*What the task asks*. Word for word, set down the full listing below.

*Record set*.
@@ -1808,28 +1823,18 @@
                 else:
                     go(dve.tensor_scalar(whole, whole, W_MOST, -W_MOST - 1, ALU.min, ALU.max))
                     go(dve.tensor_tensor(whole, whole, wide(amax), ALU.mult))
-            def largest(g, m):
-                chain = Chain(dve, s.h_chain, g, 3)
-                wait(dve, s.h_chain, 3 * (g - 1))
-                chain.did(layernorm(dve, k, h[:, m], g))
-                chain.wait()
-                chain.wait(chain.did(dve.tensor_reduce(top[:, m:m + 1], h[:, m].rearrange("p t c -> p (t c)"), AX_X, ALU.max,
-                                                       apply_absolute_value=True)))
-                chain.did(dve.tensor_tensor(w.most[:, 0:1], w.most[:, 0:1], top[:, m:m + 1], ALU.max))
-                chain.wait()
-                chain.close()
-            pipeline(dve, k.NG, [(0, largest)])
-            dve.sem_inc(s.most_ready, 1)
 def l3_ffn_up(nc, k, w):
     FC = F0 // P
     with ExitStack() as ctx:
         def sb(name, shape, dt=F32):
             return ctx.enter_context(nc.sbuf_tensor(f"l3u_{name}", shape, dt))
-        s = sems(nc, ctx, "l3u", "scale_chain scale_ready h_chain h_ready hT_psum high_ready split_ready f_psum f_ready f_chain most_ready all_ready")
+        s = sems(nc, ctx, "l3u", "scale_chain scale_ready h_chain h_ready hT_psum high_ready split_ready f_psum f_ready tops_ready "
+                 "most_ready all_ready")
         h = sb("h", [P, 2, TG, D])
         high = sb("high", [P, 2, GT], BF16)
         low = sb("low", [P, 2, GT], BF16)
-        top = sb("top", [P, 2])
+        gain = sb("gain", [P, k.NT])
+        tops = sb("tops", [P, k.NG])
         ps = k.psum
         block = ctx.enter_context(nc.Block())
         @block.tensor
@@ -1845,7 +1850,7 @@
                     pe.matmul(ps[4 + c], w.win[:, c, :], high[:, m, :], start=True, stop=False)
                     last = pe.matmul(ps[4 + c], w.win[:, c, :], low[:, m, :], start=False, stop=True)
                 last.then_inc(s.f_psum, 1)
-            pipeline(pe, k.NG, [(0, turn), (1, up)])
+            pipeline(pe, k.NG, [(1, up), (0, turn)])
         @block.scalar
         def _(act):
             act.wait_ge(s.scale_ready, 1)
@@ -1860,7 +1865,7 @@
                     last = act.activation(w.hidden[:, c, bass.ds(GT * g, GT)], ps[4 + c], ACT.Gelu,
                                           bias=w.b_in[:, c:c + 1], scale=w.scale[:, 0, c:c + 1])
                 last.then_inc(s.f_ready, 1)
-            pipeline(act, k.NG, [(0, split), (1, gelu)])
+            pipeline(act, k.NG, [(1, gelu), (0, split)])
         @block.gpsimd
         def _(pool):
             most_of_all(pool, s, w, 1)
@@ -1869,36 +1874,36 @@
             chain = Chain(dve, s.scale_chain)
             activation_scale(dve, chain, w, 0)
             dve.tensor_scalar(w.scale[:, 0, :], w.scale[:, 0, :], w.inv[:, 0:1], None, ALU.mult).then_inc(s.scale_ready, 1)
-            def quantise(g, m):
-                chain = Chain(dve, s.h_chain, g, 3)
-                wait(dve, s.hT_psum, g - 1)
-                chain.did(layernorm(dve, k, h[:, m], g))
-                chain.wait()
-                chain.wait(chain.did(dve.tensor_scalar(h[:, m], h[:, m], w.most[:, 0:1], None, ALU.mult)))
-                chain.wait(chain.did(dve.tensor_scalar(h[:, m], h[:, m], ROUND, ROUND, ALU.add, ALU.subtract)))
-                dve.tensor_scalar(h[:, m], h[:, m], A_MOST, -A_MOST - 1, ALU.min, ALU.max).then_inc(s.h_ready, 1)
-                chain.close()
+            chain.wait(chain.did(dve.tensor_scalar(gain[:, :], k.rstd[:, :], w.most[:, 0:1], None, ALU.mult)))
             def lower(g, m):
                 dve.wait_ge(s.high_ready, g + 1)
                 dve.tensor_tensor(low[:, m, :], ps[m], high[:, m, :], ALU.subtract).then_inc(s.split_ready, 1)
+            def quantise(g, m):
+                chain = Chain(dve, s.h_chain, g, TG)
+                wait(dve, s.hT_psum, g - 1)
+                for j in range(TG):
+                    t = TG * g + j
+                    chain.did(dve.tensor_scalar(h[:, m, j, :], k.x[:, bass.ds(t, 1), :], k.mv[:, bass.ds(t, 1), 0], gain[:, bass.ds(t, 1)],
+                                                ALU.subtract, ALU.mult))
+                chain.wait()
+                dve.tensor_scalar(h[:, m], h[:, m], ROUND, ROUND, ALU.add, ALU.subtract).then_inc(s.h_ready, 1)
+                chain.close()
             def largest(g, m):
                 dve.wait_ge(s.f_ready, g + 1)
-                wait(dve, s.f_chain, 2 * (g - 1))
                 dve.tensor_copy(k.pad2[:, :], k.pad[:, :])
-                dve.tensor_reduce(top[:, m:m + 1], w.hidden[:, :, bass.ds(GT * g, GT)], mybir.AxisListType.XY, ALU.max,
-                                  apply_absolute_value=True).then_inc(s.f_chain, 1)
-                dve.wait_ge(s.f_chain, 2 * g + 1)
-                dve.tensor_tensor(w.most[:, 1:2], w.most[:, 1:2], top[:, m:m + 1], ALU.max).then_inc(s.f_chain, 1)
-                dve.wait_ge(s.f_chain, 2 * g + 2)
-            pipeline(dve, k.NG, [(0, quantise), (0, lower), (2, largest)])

*Response*.
@@ -1808,28 +1823,18 @@
                 else:
                     go(dve.tensor_scalar(whole, whole, W_MOST, -W_MOST - 1, ALU.min, ALU.max))
                     go(dve.tensor_tensor(whole, whole, wide(amax), ALU.mult))
-            def largest(g, m):
-                chain = Chain(dve, s.h_chain, g, 3)
-                wait(dve, s.h_chain, 3 * (g - 1))
-                chain.did(layernorm(dve, k, h[:, m], g))
-                chain.wait()
-                chain.wait(chain.did(dve.tensor_reduce(top[:, m:m + 1], h[:, m].rearrange("p t c -> p (t c)"), AX_X, ALU.max,
-                                                       apply_absolute_value=True)))
-                chain.did(dve.tensor_tensor(w.most[:, 0:1], w.most[:, 0:1], top[:, m:m + 1], ALU.max))
-                chain.wait()
-                chain.close()
-            pipeline(dve, k.NG, [(0, largest)])
-            dve.sem_inc(s.most_ready, 1)
 def l3_ffn_up(nc, k, w):
     FC = F0 // P
     with ExitStack() as ctx:
         def sb(name, shape, dt=F32):
             return ctx.enter_context(nc.sbuf_tensor(f"l3u_{name}", shape, dt))
-        s = sems(nc, ctx, "l3u", "scale_chain scale_ready h_chain h_ready hT_psum high_ready split_ready f_psum f_ready f_chain most_ready all_ready")
+        s = sems(nc, ctx, "l3u", "scale_chain scale_ready h_chain h_ready hT_psum high_ready split_ready f_psum f_ready tops_ready "
+                 "most_ready all_ready")
         h = sb("h", [P, 2, TG, D])
         high = sb("high", [P, 2, GT], BF16)
         low = sb("low", [P, 2, GT], BF16)
-        top = sb("top", [P, 2])
+        gain = sb("gain", [P, k.NT])
+        tops = sb("tops", [P, k.NG])
         ps = k.psum
         block = ctx.enter_context(nc.Block())
         @block.tensor
@@ -1845,7 +1850,7 @@
                     pe.matmul(ps[4 + c], w.win[:, c, :], high[:, m, :], start=True, stop=False)
                     last = pe.matmul(ps[4 + c], w.win[:, c, :], low[:, m, :], start=False, stop=True)
                 last.then_inc(s.f_psum, 1)
-            pipeline(pe, k.NG, [(0, turn), (1, up)])
+            pipeline(pe, k.NG, [(1, up), (0, turn)])
         @block.scalar
         def _(act):
             act.wait_ge(s.scale_ready, 1)
@@ -1860,7 +1865,7 @@
                     last = act.activation(w.hidden[:, c, bass.ds(GT * g, GT)], ps[4 + c], ACT.Gelu,
                                           bias=w.b_in[:, c:c + 1], scale=w.scale[:, 0, c:c + 1])
                 last.then_inc(s.f_ready, 1)
-            pipeline(act, k.NG, [(0, split), (1, gelu)])
+            pipeline(act, k.NG, [(1, gelu), (0, split)])
         @block.gpsimd
         def _(pool):
             most_of_all(pool, s, w, 1)
@@ -1869,36 +1874,36 @@
             chain = Chain(dve, s.scale_chain)
             activation_scale(dve, chain, w, 0)
             dve.tensor_scalar(w.scale[:, 0, :], w.scale[:, 0, :], w.inv[:, 0:1], None, ALU.mult).then_inc(s.scale_ready, 1)
-            def quantise(g, m):
-                chain = Chain(dve, s.h_chain, g, 3)
-                wait(dve, s.hT_psum, g - 1)
-                chain.did(layernorm(dve, k, h[:, m], g))
-                chain.wait()
-                chain.wait(chain.did(dve.tensor_scalar(h[:, m], h[:, m], w.most[:, 0:1], None, ALU.mult)))
-                chain.wait(chain.did(dve.tensor_scalar(h[:, m], h[:, m], ROUND, ROUND, ALU.add, ALU.subtract)))
-                dve.tensor_scalar(h[:, m], h[:, m], A_MOST, -A_MOST - 1, ALU.min, ALU.max).then_inc(s.h_ready, 1)
-                chain.close()
+            chain.wait(chain.did(dve.tensor_scalar(gain[:, :], k.rstd[:, :], w.most[:, 0:1], None, ALU.mult)))
             def lower(g, m):
                 dve.wait_ge(s.high_ready, g + 1)
                 dve.tensor_tensor(low[:, m, :], ps[m], high[:, m, :], ALU.subtract).then_inc(s.split_ready, 1)
+            def quantise(g, m):
+                chain = Chain(dve, s.h_chain, g, TG)
+                wait(dve, s.hT_psum, g - 1)
+                for j in range(TG):
+                    t = TG * g + j
+                    chain.did(dve.tensor_scalar(h[:, m, j, :], k.x[:, bass.ds(t, 1), :], k.mv[:, bass.ds(t, 1), 0], gain[:, bass.ds(t, 1)],
+                                                ALU.subtract, ALU.mult))
+                chain.wait()
+                dve.tensor_scalar(h[:, m], h[:, m], ROUND, ROUND, ALU.add, ALU.subtract).then_inc(s.h_ready, 1)
+                chain.close()
             def largest(g, m):
                 dve.wait_ge(s.f_ready, g + 1)
-                wait(dve, s.f_chain, 2 * (g - 1))
                 dve.tensor_copy(k.pad2[:, :], k.pad[:, :])
-                dve.tensor_reduce(top[:, m:m + 1], w.hidden[:, :, bass.ds(GT * g, GT)], mybir.AxisListType.XY, ALU.max,
-                                  apply_absolute_value=True).then_inc(s.f_chain, 1)
-                dve.wait_ge(s.f_chain, 2 * g + 1)
-                dve.tensor_tensor(w.most[:, 1:2], w.most[:, 1:2], top[:, m:m + 1], ALU.max).then_inc(s.f_chain, 1)
-                dve.wait_ge(s.f_chain, 2 * g + 2)
-            pipeline(dve, k.NG, [(0, quantise), (0, lower), (2, largest)])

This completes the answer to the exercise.